Insurgencies are not sudden events. They occur over an extended
period of time. Their beginnings usually go unnoticed, progressing
and growing to the enventual overthrow of a government. FMFM 8-2
organizes the insurgency into three stages: (5: 11-14) The Passive
Stage, the Active Stage, and the Counteroffensive Stage. These stages
are similar in nature to Mao Tse-Tung's strategy which develops
through three phases: (7: 20-22) Latent and Incipient Insurgency,
Guerrilla Warfare, and War of Movement.
The first stage (or phase) of the insurgency is the initial
period of the conflict and is the most difficult and protracted.
During this phase the insurgents establish an infrastructure, actively
recruit, focus on gaining popular support, and demonstate that they
can provide a better alternative to the existing government.
Preservation is emphasized to ensure the completion of the necessary
political and military preparations for the succeeding stages.

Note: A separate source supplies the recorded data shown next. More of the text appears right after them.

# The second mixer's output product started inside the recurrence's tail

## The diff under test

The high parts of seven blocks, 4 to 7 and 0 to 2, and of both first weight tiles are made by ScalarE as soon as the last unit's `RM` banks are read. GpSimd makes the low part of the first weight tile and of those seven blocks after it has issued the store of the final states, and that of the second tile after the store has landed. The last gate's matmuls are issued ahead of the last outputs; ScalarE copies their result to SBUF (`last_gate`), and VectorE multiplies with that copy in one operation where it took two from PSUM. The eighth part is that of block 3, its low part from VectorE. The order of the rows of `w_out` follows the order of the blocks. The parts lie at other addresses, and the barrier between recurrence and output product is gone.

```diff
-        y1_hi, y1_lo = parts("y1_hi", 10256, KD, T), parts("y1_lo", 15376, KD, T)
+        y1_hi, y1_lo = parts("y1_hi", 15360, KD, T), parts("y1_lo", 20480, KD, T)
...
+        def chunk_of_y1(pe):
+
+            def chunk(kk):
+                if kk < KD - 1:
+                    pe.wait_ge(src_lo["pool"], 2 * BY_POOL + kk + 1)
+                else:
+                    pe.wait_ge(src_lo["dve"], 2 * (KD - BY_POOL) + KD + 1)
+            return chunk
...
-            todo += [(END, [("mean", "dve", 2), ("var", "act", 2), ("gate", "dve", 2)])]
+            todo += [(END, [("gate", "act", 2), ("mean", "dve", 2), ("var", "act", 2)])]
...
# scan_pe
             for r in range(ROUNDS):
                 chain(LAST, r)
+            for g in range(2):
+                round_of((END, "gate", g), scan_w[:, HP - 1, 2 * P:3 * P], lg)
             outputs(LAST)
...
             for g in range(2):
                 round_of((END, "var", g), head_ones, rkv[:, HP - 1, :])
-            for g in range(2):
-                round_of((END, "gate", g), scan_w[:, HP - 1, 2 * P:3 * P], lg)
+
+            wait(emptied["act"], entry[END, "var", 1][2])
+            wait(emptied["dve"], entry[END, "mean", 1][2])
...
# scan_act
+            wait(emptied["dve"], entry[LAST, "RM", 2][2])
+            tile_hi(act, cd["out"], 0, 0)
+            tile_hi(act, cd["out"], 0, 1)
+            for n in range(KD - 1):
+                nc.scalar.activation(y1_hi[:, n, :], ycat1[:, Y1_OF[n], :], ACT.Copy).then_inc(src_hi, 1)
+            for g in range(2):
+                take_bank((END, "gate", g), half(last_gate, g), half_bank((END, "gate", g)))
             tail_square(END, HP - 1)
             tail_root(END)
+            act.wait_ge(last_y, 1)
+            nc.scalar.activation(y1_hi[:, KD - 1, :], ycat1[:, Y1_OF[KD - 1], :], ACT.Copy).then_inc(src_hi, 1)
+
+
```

Many
of the activities of the first stage are continued in the subsequent
stages.
The second stage is initiated to extend political control and
increase military action in armed resistance against government
forces. The organization continues to expand. Emphasis is shifted to
establishing insurgent-controlled areas and providing an alternate
government structure. The insurgents use guerrilla warfare to tie
down and frustrate government security forces while building their own
military force. Through additional acts of terrorism, inciting civil
disobedience, inciting labor strikes, and promoting general disorder
among the people, the insurgents cause the government to lose
confidence in its ability to control the situation.
The final stage of the insurgency occurs when the insurgents
believe they have gained sufficient military strength and popular
support to meet and defeat the government forces tn decisive combat.

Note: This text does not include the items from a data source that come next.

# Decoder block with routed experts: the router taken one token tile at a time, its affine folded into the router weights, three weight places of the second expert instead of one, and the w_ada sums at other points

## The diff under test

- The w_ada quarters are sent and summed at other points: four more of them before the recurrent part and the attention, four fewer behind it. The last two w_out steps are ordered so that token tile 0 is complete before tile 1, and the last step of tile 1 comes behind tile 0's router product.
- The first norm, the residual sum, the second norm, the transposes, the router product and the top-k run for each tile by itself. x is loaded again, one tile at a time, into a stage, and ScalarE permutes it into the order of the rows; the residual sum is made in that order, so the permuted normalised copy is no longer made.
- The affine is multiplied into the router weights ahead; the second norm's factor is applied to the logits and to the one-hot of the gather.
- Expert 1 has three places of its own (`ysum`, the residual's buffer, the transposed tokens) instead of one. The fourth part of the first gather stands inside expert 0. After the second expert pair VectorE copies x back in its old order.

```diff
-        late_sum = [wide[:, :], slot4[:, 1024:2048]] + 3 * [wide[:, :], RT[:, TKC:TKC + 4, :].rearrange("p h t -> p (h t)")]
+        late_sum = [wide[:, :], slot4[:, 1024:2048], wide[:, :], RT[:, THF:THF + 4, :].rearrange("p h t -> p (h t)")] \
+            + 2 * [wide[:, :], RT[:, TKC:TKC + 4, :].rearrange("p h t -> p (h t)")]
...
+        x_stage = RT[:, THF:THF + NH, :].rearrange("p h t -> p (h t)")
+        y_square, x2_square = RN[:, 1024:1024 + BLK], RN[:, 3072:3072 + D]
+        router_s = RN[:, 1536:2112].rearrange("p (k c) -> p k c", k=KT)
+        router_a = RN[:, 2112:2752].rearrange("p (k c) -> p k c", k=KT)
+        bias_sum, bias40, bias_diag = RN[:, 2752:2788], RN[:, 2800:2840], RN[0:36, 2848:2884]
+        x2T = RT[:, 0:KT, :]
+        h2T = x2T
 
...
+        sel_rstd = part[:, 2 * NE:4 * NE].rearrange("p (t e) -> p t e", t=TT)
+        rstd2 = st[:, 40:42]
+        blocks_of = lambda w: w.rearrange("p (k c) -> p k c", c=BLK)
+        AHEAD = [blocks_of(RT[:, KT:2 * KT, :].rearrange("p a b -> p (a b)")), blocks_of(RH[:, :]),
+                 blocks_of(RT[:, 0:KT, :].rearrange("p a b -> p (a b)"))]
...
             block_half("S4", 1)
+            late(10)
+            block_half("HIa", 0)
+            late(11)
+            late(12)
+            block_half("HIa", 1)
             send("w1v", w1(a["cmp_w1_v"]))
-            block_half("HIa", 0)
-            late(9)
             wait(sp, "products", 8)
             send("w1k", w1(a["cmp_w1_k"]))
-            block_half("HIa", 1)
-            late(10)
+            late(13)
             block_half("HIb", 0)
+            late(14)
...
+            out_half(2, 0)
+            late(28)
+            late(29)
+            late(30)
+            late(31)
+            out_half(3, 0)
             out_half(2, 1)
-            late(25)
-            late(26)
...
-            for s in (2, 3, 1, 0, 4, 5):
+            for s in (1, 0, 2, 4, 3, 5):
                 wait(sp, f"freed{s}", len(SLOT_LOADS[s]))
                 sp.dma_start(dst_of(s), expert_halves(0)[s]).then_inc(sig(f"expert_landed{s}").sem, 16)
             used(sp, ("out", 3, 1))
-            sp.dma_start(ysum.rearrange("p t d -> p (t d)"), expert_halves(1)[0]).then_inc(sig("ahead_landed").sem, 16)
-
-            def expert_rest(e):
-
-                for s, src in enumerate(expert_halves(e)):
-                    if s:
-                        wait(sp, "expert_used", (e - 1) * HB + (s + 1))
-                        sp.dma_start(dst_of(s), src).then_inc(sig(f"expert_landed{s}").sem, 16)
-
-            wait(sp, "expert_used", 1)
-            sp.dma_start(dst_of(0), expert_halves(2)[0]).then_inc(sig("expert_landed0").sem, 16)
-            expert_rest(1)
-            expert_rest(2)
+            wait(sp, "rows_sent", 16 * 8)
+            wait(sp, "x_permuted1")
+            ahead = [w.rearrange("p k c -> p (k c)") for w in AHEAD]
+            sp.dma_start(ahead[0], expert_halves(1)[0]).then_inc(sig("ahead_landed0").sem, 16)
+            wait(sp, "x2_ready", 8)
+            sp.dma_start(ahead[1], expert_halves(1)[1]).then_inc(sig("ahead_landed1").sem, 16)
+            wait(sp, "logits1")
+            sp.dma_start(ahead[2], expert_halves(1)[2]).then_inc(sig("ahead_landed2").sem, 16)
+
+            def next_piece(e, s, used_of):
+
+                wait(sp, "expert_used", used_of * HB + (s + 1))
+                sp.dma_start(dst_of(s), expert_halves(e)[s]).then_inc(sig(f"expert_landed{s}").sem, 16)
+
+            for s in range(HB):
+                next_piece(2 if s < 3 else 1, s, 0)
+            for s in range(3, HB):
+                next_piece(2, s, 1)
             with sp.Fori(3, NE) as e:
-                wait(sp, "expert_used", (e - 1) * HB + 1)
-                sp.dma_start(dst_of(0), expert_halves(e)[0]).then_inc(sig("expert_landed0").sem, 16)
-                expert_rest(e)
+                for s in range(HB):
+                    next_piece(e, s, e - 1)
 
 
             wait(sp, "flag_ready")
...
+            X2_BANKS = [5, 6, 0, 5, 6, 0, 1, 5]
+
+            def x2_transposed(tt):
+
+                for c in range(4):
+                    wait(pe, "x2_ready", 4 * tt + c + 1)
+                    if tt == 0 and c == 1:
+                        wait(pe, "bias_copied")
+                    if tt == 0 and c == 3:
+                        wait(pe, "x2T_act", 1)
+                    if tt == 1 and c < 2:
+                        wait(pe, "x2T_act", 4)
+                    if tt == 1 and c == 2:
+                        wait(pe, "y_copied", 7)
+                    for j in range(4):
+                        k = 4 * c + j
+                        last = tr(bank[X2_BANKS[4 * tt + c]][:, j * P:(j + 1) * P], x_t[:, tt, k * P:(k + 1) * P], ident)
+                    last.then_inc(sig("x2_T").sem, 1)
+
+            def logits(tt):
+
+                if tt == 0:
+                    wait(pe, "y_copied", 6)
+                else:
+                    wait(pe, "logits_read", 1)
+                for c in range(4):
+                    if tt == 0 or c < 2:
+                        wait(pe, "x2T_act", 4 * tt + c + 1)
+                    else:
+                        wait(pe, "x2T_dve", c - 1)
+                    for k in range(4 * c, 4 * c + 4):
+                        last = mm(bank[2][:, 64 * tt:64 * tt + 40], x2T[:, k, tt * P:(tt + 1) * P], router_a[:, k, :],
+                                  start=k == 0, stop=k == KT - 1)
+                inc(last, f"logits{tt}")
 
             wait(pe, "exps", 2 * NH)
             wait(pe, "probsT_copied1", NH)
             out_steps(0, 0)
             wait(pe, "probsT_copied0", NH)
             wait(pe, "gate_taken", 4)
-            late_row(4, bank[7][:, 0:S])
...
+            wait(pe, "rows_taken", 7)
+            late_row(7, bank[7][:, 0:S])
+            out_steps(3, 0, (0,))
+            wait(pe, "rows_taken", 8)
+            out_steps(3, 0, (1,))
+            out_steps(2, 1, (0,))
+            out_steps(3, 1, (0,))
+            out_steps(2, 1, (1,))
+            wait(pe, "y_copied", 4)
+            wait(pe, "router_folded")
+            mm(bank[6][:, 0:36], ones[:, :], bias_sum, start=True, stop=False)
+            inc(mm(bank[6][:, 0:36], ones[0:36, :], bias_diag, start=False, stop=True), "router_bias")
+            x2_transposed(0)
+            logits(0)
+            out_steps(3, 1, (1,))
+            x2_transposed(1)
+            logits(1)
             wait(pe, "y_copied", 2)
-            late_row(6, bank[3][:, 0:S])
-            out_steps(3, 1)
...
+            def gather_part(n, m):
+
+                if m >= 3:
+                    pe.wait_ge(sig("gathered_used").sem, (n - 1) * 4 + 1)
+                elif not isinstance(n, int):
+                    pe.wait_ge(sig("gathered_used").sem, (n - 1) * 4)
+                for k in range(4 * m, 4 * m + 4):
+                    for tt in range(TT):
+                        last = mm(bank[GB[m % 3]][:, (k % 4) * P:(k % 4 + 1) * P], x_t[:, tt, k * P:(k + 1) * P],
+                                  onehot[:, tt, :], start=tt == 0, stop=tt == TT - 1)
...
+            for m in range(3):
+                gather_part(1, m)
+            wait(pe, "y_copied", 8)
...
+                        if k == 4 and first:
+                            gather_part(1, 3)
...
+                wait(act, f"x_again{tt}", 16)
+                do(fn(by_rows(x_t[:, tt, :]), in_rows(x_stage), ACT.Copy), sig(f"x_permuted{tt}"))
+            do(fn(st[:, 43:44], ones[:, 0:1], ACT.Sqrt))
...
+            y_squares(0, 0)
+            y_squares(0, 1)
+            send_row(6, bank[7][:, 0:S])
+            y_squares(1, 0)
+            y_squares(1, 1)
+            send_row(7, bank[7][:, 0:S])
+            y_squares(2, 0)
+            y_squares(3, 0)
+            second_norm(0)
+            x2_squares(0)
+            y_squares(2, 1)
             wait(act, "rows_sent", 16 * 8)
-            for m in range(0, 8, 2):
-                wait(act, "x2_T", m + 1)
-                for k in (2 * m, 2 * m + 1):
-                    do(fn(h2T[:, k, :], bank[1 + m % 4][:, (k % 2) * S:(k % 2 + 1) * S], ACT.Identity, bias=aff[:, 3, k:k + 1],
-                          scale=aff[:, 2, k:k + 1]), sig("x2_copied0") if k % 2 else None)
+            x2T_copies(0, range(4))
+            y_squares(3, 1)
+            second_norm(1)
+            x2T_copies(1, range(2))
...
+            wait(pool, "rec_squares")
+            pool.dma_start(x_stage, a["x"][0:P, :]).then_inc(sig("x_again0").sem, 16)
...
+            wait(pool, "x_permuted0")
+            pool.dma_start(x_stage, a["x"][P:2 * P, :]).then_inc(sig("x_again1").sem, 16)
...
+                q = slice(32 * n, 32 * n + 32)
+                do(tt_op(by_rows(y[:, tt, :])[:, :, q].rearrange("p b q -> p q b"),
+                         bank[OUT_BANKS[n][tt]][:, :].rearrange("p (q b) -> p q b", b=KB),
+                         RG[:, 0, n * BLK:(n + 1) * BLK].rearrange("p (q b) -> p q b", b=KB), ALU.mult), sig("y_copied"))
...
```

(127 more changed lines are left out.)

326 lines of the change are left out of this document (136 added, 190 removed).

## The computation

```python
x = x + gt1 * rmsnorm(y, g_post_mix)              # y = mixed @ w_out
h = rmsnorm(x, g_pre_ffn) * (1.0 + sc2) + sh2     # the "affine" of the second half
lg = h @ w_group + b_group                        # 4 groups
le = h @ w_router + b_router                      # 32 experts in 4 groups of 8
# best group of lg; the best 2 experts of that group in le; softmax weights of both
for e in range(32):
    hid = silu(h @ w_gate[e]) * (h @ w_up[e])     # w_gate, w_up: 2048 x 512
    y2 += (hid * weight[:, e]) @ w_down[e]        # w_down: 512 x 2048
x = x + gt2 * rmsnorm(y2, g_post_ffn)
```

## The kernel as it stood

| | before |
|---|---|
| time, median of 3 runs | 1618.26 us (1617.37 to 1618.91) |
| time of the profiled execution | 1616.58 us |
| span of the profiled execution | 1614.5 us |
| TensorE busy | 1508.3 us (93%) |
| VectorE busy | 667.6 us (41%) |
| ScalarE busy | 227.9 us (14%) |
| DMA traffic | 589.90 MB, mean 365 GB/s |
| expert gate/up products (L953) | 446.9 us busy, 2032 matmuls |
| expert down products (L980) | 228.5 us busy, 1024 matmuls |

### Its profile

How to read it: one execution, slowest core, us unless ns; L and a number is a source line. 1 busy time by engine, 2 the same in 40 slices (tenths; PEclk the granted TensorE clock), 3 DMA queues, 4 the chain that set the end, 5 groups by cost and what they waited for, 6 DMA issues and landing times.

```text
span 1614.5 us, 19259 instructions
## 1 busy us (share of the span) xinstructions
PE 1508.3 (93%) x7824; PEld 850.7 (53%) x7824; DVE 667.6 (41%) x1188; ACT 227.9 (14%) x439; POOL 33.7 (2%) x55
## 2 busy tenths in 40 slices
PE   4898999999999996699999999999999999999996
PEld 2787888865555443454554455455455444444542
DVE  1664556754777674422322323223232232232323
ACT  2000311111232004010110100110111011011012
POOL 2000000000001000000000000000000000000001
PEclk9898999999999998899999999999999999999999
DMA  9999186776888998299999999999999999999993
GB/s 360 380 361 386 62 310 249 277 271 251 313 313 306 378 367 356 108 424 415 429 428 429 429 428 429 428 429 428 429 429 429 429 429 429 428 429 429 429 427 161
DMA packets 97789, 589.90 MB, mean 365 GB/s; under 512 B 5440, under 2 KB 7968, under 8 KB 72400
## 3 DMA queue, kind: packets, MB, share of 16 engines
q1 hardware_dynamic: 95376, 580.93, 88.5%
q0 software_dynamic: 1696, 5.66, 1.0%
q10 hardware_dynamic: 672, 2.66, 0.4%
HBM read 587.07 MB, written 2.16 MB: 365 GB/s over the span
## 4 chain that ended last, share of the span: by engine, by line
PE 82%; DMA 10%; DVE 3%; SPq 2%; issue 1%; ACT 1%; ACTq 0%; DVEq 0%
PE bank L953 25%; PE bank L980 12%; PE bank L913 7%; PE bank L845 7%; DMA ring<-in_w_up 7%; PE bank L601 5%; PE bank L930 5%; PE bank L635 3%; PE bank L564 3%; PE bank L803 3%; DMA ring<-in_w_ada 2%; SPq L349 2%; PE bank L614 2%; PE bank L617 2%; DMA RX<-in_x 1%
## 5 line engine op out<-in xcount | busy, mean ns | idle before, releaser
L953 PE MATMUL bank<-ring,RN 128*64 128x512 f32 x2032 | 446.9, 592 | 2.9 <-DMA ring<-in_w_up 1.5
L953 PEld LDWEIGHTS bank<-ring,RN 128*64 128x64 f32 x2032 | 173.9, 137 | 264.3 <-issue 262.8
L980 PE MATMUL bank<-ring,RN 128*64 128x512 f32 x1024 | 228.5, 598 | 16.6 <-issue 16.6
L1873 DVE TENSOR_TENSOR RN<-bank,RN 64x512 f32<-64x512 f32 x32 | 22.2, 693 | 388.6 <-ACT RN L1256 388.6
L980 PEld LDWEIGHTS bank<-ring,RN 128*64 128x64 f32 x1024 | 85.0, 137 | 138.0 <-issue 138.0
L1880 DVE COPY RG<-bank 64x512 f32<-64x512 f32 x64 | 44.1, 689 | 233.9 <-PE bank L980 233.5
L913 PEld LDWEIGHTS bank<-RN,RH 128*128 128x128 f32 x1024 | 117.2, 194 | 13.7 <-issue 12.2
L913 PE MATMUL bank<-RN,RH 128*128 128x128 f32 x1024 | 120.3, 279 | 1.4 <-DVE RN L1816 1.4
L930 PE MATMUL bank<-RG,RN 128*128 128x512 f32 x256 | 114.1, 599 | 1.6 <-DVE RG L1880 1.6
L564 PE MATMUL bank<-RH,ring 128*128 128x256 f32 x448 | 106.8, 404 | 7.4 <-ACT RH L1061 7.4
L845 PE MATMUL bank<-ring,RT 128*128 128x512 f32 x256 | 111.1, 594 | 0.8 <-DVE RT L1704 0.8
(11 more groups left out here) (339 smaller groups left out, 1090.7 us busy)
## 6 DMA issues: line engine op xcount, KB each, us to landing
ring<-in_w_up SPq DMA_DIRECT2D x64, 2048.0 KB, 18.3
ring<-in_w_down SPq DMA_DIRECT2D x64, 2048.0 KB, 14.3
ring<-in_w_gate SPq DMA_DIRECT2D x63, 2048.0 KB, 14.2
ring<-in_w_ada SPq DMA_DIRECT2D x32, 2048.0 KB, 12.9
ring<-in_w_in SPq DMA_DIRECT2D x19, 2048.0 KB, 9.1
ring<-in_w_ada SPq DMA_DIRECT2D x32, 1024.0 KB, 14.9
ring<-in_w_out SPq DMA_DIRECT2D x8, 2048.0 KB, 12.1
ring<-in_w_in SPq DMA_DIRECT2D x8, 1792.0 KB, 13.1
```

The characteristics of this combat are more conventional in nature;
however, guerrilla action continues in order to assist in the eventual
defeat of the government's military forces.
In the recent war against Iraq, our military forces achieved a
remarkable victory. We enjoyed a technological advantage. We
dominated our enemy both tactically and operationally. We fought an
enemy who quickly lost his will to fight. The insurgency/
counterinsurgency battlefield will be different. Our technology can
be effectively neutralized. Our enemy will likely have the tactical
and operational advantage. More importantly, the insurgent is willing
to fight a protracted struggle, patiently using time to his advantage.
Military leaders must appreciate the compexities of this type of
conflict to determine effective courses of action. This appreciation
must start with a basic understanding of the nature of an insurgency.